(Supplied material Opens)

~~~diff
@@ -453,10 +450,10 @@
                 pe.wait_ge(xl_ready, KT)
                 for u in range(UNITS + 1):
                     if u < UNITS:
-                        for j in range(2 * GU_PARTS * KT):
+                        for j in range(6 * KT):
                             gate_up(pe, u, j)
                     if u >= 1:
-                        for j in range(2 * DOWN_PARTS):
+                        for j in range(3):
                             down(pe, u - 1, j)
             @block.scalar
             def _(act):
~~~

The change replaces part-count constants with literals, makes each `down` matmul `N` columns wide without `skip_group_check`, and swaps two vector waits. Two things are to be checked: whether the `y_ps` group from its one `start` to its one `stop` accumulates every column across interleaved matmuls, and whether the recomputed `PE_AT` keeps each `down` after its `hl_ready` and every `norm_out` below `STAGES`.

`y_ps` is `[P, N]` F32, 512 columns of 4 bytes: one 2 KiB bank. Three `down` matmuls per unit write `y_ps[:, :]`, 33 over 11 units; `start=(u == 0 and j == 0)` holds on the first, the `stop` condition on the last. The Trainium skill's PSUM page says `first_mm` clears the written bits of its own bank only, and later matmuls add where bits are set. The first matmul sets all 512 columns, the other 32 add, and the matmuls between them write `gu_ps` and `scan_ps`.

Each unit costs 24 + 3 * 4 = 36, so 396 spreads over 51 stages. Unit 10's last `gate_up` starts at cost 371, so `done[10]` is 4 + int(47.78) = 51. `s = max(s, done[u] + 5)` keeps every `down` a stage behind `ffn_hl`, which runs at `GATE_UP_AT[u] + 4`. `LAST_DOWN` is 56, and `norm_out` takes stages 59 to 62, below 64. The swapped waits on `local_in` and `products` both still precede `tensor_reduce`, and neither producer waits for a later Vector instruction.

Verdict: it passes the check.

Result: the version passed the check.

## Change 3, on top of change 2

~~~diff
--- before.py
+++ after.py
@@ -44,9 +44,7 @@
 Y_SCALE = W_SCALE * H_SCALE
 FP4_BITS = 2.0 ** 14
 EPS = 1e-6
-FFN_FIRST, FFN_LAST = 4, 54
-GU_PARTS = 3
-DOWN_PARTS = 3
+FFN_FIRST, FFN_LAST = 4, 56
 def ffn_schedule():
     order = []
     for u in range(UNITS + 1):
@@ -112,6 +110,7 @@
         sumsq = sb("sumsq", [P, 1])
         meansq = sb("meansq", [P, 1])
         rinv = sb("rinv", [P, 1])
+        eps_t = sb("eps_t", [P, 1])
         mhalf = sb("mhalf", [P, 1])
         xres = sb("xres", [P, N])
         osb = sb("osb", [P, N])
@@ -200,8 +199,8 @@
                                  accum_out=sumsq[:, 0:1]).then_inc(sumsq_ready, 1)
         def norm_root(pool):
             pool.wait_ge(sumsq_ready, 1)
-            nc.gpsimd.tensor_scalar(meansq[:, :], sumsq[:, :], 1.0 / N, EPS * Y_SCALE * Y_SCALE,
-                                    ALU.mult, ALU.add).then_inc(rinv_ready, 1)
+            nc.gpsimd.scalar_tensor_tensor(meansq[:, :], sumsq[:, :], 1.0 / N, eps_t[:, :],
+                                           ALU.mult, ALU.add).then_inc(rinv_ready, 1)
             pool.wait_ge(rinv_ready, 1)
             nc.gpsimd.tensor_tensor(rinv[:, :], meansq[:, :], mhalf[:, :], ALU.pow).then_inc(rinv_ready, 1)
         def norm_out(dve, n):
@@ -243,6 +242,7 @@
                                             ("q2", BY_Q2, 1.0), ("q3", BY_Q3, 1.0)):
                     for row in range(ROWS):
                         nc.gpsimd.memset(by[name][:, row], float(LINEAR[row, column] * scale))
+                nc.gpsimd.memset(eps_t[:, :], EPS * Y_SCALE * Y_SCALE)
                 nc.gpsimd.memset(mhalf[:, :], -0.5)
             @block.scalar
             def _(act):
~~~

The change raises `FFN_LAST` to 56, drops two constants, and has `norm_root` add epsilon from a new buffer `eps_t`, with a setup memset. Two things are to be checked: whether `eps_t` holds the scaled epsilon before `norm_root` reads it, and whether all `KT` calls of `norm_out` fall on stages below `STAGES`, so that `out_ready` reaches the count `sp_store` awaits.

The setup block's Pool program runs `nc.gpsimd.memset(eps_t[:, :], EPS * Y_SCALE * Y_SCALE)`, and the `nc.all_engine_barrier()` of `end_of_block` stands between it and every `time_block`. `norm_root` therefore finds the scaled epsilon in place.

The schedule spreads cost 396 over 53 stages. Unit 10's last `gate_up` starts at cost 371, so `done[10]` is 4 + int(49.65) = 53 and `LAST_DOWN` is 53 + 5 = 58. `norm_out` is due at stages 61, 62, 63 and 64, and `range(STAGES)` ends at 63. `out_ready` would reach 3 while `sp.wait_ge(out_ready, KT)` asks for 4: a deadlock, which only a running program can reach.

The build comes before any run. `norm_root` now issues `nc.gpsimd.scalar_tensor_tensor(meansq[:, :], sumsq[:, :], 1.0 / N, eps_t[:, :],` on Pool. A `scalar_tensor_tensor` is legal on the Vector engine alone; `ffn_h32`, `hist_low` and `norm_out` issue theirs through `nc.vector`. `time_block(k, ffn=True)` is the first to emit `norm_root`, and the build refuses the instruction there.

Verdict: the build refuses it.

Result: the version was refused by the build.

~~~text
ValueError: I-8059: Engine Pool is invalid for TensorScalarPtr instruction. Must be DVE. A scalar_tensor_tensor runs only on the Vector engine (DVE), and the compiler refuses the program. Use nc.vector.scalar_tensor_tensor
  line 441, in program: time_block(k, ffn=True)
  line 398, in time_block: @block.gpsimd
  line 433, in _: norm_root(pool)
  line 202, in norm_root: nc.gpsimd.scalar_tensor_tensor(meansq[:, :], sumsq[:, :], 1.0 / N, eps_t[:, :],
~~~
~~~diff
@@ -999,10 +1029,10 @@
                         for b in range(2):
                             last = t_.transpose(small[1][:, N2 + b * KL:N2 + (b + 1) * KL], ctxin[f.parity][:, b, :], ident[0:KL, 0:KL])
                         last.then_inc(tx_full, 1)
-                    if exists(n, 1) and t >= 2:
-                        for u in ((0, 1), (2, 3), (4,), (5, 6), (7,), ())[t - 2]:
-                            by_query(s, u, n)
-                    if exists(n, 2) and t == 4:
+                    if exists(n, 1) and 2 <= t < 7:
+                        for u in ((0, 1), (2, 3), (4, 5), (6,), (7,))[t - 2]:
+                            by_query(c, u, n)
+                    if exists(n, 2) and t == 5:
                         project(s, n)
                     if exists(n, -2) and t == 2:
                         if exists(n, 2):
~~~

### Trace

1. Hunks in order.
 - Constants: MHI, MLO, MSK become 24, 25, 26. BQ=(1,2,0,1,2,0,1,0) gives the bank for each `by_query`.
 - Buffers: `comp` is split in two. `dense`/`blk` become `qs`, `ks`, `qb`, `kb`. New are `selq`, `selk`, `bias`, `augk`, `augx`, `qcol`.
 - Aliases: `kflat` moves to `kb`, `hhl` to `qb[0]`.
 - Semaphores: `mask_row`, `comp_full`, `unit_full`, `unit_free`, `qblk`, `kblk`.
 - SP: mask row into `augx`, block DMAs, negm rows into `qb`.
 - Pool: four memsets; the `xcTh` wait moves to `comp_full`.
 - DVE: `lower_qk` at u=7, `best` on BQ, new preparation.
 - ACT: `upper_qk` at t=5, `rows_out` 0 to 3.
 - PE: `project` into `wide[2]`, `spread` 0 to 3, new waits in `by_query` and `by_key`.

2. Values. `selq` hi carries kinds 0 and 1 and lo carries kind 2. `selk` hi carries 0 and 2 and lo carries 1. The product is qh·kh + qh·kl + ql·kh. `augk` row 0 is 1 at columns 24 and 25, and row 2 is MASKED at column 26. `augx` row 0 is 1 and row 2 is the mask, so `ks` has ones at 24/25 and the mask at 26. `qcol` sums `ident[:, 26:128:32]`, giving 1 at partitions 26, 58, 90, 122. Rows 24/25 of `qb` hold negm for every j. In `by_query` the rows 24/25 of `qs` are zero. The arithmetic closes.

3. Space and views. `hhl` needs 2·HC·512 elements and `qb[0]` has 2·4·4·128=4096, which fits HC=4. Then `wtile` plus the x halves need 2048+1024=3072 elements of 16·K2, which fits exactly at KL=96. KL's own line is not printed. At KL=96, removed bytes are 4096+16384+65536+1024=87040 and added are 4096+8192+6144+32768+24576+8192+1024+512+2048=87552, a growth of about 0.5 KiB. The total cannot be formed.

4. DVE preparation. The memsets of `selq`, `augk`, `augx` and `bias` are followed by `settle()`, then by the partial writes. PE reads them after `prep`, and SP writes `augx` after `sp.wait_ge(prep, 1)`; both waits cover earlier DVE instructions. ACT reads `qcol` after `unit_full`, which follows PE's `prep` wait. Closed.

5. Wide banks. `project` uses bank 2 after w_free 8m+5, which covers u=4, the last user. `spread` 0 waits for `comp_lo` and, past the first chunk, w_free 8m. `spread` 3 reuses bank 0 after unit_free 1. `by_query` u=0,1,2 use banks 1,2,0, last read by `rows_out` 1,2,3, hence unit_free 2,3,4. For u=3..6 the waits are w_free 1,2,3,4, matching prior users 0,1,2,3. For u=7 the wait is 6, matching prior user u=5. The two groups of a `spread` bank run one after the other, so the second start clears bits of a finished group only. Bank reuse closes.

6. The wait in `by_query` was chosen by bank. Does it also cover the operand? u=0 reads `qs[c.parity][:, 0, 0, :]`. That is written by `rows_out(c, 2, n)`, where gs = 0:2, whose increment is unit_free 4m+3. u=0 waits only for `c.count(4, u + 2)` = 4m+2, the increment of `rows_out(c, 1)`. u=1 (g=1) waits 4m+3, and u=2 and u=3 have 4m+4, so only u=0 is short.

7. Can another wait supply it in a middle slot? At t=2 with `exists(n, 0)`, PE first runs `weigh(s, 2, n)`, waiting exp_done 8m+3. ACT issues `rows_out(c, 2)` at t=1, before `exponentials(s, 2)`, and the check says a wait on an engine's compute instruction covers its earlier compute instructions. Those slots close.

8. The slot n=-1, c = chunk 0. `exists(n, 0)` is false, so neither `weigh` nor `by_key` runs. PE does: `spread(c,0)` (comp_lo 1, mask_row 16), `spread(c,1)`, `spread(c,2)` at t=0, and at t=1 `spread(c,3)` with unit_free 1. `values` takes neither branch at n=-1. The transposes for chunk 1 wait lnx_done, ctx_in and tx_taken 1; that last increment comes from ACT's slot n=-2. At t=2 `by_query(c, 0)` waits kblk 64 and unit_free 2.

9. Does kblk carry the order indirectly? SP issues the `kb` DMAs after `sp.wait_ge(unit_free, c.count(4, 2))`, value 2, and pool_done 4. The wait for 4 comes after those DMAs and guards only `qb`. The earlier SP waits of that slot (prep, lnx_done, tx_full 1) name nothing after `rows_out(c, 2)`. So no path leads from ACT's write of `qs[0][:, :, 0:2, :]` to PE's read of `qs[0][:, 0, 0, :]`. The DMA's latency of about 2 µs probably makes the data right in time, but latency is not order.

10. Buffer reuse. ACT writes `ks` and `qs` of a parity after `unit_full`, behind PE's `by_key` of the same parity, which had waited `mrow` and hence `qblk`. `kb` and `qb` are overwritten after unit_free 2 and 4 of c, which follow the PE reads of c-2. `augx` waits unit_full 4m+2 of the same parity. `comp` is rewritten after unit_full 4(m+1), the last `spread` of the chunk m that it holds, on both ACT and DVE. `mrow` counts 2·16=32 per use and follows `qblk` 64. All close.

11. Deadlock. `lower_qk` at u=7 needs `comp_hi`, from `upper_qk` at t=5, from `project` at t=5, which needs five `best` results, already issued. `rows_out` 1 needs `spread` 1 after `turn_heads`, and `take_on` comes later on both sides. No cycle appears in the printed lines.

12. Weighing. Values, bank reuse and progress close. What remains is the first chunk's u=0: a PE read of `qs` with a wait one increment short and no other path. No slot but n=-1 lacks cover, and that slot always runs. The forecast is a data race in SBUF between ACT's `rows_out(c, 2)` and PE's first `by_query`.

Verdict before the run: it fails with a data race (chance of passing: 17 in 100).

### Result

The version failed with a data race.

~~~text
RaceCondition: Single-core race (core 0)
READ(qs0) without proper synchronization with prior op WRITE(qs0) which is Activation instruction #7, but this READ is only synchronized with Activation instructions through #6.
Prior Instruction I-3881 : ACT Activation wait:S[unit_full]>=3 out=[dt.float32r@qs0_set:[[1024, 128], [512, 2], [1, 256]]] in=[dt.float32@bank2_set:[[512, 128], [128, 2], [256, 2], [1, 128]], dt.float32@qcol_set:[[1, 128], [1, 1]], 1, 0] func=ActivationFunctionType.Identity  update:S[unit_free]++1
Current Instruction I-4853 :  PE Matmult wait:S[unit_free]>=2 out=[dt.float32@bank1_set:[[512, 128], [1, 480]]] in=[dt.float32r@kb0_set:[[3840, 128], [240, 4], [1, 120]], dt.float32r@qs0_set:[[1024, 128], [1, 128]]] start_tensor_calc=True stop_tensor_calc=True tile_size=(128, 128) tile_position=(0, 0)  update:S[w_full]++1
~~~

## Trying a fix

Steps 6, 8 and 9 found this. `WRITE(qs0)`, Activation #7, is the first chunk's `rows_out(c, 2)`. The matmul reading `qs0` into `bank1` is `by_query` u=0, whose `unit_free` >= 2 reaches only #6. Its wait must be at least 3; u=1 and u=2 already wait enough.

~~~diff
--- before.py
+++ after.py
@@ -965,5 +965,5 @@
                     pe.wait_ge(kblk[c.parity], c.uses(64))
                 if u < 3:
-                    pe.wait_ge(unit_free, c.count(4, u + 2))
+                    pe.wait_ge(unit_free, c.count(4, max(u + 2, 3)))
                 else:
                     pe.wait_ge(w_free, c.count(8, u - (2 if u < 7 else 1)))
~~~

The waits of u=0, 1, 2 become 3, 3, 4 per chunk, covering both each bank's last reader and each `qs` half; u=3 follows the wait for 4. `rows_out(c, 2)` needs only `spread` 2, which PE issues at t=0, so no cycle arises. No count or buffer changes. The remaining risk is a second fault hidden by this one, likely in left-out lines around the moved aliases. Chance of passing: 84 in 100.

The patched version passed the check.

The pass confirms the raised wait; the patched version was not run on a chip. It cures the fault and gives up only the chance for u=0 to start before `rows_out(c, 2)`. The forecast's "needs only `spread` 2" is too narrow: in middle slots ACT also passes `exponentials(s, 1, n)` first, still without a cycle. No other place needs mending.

(Supplied material Closes)

## Assignment
If a line of the material contains the word "preparation", pick it out and copy it.

## Reply
 - DVE: `lower_qk` at u=7, `best` on BQ, new preparation.
4. DVE preparation. The memsets of `selq`, `augk`, `augx` and `bias` are followed by `settle()`, then by the partial writes. PE reads them after `prep`, and SP writes `augx` after `sp.wait_ge(prep, 1)`; both waits cover earlier DVE instructions. ACT reads `qcol` after `unit_full`, which follows PE's `prep` wait. Closed.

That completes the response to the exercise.